Todas as teorias políticas tradicionais
convergem em um ponto: somente o “uno” pode governar, seja ele o monarca, o
Estado, o partido, a nação ou o povo. Contudo, esse pensamento do poder
do “uno” nega o conceito da democracia. Assim sendo, a democracia e a
aristocracia são apenas fachadas, por quê teoricamente o poder só poderia ser
monárquico. A multidão não é um corpo social porque não pode ser reduzida
a uma unidade e não se submete ao poder do uno. Deste mesmo modo, a
democracia que Spinoza chama de absoluta não é considerada uma forma de governo
no sentido tradicional por não reduzir todas as formas de pluralidade à uma
única forma de governo.
A multidão se organiza como uma linguagem, na
qual todos os elementos são distintos uns dos outros, porém funcionam
perfeitamente quando estão juntos. Além disso, é uma rede flexível que se
organiza de acordo com regras aceitas em uma infinidade de maneiras. A
democracia da multidão é em uma sociedade onde tudo é exposto para que todos
possam trabalhar juntos na solução de seus problemas. Assim ocorre seu
funcionamento, com um conjunto de regras fixas, mas onde as seguir é mais
fluído, mais livre e pode se alterar, com suas próprias configurações, ao longo
do tempo.
A constituição da multidão baseia-se na
possibilidade legítima de desobediência e, dessa maneira, há uma inversão na
relação de obrigação. Para o filósofo Thomas Hobbes a obrigação de obedecer é a
base de todo o direito civil. Essa obrigação só surge para a multidão quando há
algum processo decisório, em decorrência de sua atividade política - portanto
ativa -, e a obrigação dura enquanto houver essa vontade. Esse processo pode
ser visto e entendido como uma forma de expressão da multidão. O projeto
democrático da multidão está tanto exposto à violência militar quanto à
repressão policial, dessa maneira, ao se defender dos ataques acaba se
definindo como resistência. Nessa situação, é dever da multidão configurar essa
força de resistência em uma forma de poder constituinte.
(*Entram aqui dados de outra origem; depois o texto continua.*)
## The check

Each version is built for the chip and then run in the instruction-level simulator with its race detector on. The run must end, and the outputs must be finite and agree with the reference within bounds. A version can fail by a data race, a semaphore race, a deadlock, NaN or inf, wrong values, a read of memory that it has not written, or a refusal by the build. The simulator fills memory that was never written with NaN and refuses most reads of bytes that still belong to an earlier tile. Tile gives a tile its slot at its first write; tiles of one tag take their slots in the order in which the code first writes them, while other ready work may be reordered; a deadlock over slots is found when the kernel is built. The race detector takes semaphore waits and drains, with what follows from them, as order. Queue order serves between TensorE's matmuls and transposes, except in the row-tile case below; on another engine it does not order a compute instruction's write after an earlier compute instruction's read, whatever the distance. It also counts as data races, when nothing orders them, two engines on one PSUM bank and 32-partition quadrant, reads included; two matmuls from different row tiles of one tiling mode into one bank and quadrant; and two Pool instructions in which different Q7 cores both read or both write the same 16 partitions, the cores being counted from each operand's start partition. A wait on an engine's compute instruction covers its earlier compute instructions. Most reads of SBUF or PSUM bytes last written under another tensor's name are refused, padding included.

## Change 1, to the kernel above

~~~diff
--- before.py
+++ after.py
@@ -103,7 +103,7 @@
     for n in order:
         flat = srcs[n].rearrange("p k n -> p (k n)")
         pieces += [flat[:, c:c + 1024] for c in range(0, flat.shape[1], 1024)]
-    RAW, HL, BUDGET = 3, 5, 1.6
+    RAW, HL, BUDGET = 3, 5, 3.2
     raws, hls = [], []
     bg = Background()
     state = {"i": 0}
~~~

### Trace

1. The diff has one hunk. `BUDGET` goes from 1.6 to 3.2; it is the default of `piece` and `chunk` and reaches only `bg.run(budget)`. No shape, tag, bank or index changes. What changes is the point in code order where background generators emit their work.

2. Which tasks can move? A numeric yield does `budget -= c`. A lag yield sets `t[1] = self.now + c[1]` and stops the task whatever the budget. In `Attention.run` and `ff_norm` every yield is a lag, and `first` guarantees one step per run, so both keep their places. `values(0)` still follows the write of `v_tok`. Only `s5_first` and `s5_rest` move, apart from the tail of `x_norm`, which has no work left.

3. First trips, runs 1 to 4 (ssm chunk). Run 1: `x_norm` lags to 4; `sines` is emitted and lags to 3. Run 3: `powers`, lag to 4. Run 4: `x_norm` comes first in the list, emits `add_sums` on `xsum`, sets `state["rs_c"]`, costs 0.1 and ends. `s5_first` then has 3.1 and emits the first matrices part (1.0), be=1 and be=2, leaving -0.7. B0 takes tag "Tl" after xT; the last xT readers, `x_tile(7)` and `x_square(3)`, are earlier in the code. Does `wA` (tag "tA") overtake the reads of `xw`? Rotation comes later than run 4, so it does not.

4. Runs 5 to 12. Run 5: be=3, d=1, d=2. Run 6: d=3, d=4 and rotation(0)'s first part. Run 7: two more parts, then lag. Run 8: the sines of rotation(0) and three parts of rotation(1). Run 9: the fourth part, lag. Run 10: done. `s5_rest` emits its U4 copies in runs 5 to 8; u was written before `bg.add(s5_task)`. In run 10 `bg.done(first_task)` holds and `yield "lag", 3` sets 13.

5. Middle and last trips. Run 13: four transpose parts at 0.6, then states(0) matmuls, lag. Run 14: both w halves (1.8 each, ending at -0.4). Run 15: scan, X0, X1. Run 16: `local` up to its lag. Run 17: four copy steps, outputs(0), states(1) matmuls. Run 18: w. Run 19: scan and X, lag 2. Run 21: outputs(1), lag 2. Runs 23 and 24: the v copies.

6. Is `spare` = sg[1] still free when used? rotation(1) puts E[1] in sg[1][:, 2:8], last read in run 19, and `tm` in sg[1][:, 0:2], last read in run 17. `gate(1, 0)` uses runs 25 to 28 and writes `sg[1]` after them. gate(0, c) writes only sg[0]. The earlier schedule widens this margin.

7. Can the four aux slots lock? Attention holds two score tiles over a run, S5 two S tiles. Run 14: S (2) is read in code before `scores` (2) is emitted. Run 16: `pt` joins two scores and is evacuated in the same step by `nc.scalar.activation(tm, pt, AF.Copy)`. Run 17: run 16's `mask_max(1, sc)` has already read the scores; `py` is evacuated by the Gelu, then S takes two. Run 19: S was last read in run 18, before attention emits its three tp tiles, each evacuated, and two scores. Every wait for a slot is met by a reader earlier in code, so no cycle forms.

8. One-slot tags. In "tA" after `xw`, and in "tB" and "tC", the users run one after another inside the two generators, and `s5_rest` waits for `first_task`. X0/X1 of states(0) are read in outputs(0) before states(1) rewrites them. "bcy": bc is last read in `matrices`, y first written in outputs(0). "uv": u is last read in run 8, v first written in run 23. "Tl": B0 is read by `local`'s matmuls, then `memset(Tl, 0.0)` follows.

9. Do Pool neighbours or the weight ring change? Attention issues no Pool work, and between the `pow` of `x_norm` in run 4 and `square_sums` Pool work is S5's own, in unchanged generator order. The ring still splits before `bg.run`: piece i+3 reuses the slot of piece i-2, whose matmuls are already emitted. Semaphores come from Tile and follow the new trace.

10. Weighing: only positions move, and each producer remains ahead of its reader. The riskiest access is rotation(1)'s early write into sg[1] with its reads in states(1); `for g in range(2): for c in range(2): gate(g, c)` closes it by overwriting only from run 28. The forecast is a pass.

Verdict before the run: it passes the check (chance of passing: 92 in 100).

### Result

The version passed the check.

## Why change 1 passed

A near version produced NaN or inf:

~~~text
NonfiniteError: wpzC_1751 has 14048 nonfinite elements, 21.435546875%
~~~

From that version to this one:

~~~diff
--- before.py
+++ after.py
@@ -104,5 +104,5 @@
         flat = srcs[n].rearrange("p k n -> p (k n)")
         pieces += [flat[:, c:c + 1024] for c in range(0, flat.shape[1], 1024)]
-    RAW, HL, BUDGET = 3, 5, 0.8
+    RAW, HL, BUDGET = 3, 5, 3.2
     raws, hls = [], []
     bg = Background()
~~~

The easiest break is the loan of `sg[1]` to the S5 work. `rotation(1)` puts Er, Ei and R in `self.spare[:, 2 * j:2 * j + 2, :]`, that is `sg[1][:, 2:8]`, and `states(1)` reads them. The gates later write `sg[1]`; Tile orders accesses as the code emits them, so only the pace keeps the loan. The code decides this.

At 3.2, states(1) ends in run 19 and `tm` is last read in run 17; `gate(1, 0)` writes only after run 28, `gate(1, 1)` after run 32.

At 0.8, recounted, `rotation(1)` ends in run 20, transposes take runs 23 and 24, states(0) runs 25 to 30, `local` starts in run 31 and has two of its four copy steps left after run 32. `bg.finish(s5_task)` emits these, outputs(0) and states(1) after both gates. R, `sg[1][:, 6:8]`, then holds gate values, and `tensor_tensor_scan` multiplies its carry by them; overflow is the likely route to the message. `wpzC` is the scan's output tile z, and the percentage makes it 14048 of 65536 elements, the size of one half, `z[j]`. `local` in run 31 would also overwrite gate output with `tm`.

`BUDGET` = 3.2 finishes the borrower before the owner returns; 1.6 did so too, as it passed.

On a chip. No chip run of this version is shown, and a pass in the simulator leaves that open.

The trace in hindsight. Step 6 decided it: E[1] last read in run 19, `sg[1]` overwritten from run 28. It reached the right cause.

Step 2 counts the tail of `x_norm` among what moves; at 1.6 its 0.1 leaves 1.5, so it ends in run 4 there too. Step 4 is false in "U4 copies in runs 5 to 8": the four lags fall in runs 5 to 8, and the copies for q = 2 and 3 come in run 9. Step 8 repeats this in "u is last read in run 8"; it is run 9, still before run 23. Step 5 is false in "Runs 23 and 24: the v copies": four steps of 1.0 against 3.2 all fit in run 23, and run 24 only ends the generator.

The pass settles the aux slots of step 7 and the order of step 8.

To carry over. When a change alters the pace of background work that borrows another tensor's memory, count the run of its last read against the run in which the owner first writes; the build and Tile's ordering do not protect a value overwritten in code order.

A produção da biopolítica é uma questão
ontológica por estar criando um novo ser social. O paradoxo nessa relação se dá
porque o comum é ao mesmo tempo o produto final e a condição fundamental da
produção.
A multidão é um meio de romper este controle
e levar a sociedade a ter autonomia de si mesma. Um dos meios que a multidão
tem de se rebelar é a internet, através de redes sociais e mídias alternativas
. As informações de um grupo ultrapassam a rede e o lugar físico em que
se constituiu e, dessa maneira, o pensamento se dissemina. As redes sociais
potencializam essa característica ao permitirem uma conotação política aos
participantes, já que deixando suas posições de “indivíduos mansos”, os
indivíduos passem a participar ativamente das decisões de seu país e do mundo.